The Juvenile Justice Act, 2015 defines ‘child’ under Section 2(12) as a person who is below the age of 18 years. The Act categorises children into two main groups: “child in conflict with law,” defined under Section 2(13) of the Act, which refers to a child who has committed an offence or is below the age of 18 years, and “child in need of care and protection” outlined under Section 2(14)”, which refers to a child:

  • Who is found without any home or is found without any means of livelihood.
  • Who is found begging, living on a street, or working in contravention to the labour laws
  • Who is living with a person or a guardian who has caused him injury or has exploited, abused, or neglected him. The said person has threatened to kill, injure, or exploit him.
  • Who is mentally incapable or mentally unsound and has no one to support him or look after him.
  • Whose parents have abandoned him and are not willing to take care of him.
  • Who has run away from his home.
  • Who seems to be vulnerable and is likely to get involved in drug abuse or trafficking.
  • Who is a victim of an armed conflict, natural calamities, or of any civil unrest.

The Act also classifies offences under the categories of petty offences, serious offences, and heinous offences.

Section 75 of Juvenile Justice Act, 2015 

Section 75 of the Juvenile Justice Act, 2015, deals with the punishment for cruelty to a child.

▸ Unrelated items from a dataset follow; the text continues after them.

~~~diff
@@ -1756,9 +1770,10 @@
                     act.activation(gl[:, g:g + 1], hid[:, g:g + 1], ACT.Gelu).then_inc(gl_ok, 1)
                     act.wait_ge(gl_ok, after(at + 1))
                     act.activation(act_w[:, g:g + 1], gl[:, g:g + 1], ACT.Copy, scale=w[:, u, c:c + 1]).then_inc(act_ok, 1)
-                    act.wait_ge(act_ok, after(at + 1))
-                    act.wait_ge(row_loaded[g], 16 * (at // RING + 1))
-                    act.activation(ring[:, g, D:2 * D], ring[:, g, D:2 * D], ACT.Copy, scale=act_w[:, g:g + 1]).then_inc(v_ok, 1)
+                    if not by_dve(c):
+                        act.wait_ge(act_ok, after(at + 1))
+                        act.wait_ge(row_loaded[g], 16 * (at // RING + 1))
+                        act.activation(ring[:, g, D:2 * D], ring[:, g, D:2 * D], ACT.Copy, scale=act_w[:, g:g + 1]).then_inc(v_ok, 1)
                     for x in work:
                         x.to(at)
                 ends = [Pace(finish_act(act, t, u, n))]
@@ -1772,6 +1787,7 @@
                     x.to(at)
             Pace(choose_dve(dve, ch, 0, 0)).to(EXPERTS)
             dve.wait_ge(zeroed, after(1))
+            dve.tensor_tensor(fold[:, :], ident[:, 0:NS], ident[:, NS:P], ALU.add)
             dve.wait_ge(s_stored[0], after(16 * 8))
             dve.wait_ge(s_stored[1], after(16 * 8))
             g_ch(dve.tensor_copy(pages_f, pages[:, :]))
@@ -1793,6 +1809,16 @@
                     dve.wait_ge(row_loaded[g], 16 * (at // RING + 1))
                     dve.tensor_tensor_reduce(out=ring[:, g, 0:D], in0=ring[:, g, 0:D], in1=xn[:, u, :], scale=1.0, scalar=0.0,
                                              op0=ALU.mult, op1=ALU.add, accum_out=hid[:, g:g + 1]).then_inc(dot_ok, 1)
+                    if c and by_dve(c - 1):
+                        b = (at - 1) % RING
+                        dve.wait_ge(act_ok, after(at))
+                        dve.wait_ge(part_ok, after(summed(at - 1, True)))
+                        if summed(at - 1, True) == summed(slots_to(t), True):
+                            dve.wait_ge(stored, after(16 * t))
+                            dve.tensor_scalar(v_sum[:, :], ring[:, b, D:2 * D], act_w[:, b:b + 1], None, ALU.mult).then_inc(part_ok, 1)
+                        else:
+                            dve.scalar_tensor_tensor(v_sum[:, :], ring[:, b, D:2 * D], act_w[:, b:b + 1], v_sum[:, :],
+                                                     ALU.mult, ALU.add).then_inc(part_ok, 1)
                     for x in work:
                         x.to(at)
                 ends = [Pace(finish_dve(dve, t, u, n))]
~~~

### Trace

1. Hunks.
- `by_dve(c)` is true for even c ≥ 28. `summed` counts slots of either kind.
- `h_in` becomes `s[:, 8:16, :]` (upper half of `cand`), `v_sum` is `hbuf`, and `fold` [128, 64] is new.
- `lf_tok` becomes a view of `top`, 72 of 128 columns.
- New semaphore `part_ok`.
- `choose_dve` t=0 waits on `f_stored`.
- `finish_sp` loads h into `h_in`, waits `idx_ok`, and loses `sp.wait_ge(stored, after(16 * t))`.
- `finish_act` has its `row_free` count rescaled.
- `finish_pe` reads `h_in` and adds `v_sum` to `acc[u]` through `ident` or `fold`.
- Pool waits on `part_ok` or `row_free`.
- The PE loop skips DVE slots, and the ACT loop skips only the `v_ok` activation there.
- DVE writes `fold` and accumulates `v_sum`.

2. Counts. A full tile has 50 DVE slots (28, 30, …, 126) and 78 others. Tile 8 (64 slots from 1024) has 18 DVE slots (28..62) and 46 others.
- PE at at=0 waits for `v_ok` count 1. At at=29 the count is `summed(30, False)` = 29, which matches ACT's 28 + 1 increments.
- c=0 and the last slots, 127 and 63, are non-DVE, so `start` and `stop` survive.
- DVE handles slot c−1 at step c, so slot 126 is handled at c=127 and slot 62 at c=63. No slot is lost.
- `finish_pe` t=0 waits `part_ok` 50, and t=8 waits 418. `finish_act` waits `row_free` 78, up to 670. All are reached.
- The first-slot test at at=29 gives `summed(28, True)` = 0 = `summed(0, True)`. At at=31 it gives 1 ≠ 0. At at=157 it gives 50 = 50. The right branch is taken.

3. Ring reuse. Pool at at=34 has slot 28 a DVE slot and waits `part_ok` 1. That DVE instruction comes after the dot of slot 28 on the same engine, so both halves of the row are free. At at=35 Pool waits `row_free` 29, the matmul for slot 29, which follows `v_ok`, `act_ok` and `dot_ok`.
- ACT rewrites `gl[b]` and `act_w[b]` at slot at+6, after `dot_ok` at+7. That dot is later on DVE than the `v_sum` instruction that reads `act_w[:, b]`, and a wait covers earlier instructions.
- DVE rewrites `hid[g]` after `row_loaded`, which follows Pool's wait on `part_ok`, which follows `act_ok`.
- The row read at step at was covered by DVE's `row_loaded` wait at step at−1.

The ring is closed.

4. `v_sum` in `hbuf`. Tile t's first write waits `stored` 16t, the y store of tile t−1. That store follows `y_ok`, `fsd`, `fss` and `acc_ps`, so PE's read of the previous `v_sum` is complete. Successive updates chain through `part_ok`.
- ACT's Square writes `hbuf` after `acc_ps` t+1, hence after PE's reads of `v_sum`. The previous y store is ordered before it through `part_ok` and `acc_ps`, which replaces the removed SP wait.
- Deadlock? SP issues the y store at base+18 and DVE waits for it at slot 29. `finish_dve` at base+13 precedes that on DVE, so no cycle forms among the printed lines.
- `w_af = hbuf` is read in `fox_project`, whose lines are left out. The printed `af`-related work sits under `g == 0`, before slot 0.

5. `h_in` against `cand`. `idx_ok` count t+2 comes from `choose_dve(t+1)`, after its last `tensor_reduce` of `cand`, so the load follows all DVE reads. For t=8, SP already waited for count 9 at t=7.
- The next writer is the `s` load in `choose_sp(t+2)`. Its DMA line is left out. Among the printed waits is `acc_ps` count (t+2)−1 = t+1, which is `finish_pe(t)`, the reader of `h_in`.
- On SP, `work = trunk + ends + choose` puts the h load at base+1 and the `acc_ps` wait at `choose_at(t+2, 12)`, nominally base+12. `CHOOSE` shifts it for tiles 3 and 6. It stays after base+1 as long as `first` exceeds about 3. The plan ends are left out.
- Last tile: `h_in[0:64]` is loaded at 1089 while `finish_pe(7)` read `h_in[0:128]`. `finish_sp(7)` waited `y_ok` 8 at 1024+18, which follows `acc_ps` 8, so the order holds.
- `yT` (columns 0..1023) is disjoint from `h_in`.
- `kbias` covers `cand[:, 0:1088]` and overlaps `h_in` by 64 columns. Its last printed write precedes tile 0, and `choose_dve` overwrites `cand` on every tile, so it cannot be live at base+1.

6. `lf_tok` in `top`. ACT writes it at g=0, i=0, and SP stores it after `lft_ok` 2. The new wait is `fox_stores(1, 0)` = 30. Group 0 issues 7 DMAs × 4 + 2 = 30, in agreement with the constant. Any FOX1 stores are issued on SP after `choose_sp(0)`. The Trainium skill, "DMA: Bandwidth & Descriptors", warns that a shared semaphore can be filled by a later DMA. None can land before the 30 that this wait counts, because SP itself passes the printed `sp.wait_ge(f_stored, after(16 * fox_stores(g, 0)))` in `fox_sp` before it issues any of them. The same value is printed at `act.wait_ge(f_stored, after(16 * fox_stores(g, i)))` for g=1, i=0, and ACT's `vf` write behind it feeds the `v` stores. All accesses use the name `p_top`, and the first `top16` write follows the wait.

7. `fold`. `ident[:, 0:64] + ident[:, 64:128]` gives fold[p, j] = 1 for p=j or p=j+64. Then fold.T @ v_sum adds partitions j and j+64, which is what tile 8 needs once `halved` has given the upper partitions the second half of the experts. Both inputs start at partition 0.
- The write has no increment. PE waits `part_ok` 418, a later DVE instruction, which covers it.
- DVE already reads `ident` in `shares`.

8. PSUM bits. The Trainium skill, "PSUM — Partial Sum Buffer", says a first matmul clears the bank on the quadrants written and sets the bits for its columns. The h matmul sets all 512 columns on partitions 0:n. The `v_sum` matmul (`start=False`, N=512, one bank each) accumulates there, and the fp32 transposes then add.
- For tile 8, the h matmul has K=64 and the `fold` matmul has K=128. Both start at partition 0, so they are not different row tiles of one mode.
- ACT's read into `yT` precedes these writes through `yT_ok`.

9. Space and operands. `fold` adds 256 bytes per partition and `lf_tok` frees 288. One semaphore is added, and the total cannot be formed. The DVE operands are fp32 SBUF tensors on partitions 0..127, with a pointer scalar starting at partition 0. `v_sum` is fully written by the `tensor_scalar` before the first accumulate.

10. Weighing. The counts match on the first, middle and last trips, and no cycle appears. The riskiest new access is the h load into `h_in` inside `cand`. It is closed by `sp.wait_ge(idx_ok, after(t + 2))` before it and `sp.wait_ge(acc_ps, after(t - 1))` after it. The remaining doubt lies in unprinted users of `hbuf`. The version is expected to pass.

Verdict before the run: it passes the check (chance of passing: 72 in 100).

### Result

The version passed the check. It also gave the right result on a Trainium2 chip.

It states that if a person who has actual control or charge of a child assaults, abandons, neglects him wilfully, abuses him, or exposes him, causing mental or physical illness to that child, the person shall be punishable with imprisonment for a term which may extend to three years and also with a fine of one lakh rupees or with both. The first proviso to this section states that if a child is abandoned by the biological parents in some unforeseen circumstances or due to reasons that are out of their control, then it shall be presumed that such abandonment is not wilful, and the provisions of this Act shall not apply in such cases.

The second proviso to this section provides for the offence of assaulting, abandoning, neglecting, or abusing the child by a person employed by an organisation entrusted with the protection and care of the child. As per this section, he shall be punished with a rigorous imprisonment that may extend up to five years and a fine that may extend up to five lakh rupees.

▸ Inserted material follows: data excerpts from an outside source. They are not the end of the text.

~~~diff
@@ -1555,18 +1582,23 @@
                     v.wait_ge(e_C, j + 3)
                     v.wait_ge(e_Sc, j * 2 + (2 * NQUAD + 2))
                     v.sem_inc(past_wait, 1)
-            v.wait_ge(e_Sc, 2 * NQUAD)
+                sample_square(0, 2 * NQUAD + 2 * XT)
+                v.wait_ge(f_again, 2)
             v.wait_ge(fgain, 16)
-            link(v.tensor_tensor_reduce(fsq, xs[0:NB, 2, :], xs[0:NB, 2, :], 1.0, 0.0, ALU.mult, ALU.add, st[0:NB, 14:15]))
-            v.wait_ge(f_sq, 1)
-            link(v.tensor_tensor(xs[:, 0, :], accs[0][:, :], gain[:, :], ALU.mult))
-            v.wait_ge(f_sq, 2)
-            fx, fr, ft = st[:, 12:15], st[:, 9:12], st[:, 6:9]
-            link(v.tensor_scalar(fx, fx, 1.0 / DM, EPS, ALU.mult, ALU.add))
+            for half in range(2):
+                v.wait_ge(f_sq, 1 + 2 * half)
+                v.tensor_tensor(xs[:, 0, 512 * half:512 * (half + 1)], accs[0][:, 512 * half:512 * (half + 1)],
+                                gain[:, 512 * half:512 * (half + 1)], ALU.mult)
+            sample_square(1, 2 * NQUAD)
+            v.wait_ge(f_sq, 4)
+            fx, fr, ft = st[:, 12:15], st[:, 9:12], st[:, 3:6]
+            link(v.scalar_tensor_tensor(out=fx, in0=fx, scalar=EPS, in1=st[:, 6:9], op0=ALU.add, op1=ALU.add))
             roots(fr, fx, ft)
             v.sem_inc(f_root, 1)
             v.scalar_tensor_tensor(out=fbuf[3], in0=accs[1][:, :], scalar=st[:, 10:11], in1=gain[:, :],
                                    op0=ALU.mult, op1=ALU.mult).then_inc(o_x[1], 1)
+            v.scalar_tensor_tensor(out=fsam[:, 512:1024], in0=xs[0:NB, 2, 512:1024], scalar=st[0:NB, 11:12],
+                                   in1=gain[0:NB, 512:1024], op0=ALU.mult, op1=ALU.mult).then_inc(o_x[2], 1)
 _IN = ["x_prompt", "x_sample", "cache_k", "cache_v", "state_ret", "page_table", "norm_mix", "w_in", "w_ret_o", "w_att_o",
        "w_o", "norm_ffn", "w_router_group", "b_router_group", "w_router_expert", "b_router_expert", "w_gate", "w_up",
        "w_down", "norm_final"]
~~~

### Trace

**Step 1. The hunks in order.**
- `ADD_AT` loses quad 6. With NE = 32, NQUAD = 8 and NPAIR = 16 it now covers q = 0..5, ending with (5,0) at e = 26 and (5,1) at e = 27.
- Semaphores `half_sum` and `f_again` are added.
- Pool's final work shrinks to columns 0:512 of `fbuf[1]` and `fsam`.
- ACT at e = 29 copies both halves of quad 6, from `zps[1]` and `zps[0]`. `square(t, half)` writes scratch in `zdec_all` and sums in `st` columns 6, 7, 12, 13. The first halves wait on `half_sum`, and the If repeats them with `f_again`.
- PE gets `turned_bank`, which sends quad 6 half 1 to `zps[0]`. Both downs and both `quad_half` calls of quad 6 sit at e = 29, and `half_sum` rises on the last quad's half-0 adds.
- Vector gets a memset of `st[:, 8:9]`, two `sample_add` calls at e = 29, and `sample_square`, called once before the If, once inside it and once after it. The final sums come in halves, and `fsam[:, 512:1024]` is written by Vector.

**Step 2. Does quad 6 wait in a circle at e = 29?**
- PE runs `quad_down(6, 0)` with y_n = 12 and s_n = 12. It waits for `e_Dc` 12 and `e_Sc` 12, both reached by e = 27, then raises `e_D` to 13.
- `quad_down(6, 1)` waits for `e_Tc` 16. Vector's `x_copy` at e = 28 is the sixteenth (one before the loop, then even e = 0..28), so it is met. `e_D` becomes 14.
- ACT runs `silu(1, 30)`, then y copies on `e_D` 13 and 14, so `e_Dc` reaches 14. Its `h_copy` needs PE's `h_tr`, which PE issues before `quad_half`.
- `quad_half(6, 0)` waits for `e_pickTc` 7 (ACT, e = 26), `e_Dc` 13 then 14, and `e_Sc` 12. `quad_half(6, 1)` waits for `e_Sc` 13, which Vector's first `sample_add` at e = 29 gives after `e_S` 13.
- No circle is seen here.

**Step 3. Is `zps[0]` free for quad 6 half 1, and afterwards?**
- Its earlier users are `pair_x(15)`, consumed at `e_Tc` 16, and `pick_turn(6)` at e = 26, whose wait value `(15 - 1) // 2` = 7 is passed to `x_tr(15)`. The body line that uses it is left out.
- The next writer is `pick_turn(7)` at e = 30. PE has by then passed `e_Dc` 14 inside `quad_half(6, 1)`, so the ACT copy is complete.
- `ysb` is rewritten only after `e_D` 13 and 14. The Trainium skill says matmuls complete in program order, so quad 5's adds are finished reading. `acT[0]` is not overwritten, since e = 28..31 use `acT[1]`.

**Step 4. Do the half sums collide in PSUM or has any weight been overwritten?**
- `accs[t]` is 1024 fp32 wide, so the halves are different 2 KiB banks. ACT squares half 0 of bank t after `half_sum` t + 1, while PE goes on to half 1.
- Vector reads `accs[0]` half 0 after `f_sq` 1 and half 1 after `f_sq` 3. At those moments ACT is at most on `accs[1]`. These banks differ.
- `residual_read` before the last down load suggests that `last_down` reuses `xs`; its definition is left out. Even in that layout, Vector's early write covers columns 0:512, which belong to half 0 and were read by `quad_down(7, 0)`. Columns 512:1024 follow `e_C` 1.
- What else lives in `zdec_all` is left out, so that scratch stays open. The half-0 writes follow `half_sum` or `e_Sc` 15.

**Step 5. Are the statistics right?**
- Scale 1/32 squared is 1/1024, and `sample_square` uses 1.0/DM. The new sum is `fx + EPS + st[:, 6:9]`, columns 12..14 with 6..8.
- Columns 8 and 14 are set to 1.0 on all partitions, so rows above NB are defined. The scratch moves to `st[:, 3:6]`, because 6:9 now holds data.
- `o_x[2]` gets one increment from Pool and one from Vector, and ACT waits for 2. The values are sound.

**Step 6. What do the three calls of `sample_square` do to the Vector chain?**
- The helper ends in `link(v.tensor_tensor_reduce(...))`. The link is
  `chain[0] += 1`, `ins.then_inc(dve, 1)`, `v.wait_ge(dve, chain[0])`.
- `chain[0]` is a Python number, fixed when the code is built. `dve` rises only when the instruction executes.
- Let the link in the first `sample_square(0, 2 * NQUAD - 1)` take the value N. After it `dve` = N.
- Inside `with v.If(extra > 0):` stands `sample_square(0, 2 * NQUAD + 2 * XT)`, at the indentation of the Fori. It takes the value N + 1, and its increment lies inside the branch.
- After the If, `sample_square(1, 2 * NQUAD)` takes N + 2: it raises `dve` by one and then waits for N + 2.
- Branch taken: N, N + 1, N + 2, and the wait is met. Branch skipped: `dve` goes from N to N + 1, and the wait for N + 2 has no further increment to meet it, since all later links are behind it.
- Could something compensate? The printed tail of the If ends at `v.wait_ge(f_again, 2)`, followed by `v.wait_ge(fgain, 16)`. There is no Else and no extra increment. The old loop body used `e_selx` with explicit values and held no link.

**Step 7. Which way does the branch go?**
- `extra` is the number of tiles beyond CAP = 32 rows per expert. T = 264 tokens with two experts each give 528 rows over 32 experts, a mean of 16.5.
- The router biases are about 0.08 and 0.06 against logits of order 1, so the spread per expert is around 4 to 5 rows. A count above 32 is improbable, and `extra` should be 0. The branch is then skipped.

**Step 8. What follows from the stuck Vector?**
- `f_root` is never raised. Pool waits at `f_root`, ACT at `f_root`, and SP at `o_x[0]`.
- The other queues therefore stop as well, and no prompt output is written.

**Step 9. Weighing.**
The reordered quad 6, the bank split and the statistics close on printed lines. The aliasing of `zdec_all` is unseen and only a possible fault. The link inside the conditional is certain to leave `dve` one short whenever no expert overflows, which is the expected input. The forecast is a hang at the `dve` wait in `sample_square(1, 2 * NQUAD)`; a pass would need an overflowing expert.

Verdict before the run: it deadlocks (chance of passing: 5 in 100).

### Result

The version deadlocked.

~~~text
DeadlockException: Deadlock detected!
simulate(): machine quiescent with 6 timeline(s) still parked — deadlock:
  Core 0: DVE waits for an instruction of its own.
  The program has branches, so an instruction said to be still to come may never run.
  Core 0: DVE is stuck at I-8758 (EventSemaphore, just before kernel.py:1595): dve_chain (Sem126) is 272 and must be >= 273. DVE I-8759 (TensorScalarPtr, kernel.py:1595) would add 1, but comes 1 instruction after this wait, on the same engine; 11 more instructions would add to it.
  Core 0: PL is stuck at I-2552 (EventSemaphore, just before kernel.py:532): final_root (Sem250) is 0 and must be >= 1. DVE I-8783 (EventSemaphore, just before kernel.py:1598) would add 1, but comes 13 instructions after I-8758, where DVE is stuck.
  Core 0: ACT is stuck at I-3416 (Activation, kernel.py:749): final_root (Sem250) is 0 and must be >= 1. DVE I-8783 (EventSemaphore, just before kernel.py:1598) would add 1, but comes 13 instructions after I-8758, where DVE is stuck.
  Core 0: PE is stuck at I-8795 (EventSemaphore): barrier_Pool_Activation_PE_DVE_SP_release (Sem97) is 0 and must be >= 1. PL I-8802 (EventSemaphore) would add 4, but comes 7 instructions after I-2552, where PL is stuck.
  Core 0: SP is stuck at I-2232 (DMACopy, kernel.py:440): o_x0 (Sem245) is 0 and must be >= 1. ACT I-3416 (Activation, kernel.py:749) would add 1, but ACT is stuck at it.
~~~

The third proviso to this section lays down that if, due to such cruelty committed against the child, he has become physically disabled, mentally incapable, or rendered mentally ill to perform regular tasks, or has a risk to life, such person shall be punishable with rigorous imprisonment for not less than three years, which may also extend to ten years, and he shall also be liable to a fine of five lakh rupees. 

Exceptions to the rule under Section 75 

The Juvenile Justice Act, 2015, provides for exceptions for the biological parents of a child subjected to cruelty. Section 75 of the Juvenile Justice Act, 2015, deals with the punishment for cruelty to a child, but there is an exception provided within the proviso to said section. The very first proviso to Section 75 states that if the child is being abandoned by the biological parents due to some unavoidable circumstances beyond their control, then that act would not attract the punishment laid down under Section 75 of the Juvenile Justice Act, 2015. If this were to happen, then it shall be presumed that such an act or abandonment is not willful and is totally done in some unforeseen circumstances.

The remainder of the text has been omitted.